**What the task asks**: From the entries below, return exactly the lines beginning at the one that contains "### What did the runs show of the hardware?" and ending at the one that contains "- GpSimd squares", both of them included, and only those lines.

**Input records**:

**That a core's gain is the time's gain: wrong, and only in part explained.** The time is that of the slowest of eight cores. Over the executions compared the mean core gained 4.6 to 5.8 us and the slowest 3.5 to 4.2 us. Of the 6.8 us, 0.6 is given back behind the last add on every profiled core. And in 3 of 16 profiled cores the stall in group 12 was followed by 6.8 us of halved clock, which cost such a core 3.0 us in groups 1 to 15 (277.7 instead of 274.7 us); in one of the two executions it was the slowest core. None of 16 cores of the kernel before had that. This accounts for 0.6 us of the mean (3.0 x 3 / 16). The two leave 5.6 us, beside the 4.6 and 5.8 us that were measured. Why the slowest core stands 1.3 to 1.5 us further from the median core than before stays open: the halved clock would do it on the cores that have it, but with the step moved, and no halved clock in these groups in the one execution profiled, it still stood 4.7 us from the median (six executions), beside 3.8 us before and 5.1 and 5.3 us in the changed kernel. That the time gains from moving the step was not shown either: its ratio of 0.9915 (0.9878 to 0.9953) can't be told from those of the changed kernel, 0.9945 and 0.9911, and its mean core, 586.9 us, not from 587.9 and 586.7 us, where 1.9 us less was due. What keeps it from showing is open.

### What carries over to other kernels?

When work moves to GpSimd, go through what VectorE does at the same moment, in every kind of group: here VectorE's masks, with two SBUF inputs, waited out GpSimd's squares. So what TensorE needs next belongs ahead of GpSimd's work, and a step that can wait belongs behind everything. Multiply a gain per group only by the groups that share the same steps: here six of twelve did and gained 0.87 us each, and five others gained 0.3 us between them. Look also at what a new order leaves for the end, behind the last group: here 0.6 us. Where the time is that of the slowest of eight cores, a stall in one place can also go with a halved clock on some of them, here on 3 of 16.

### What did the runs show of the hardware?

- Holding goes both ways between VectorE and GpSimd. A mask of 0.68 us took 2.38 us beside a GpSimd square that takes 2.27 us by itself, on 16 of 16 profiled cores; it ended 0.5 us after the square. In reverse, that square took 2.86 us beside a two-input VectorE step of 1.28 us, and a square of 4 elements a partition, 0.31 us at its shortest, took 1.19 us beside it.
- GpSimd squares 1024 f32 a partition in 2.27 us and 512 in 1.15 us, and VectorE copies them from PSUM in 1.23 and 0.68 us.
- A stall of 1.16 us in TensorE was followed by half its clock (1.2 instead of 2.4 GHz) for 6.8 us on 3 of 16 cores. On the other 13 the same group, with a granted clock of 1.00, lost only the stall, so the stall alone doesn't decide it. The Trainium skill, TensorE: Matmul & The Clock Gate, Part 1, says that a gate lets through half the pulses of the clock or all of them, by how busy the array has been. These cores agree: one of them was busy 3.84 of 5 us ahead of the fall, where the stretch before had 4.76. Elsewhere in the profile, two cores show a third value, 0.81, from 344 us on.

**Response to the exercise**:
### What did the runs show of the hardware?

- Holding goes both ways between VectorE and GpSimd. A mask of 0.68 us took 2.38 us beside a GpSimd square that takes 2.27 us by itself, on 16 of 16 profiled cores; it ended 0.5 us after the square. In reverse, that square took 2.86 us beside a two-input VectorE step of 1.28 us, and a square of 4 elements a partition, 0.31 us at its shortest, took 1.19 us beside it.
- GpSimd squares 1024 f32 a partition in 2.27 us and 512 in 1.15 us, and VectorE copies them from PSUM in 1.23 and 0.68 us.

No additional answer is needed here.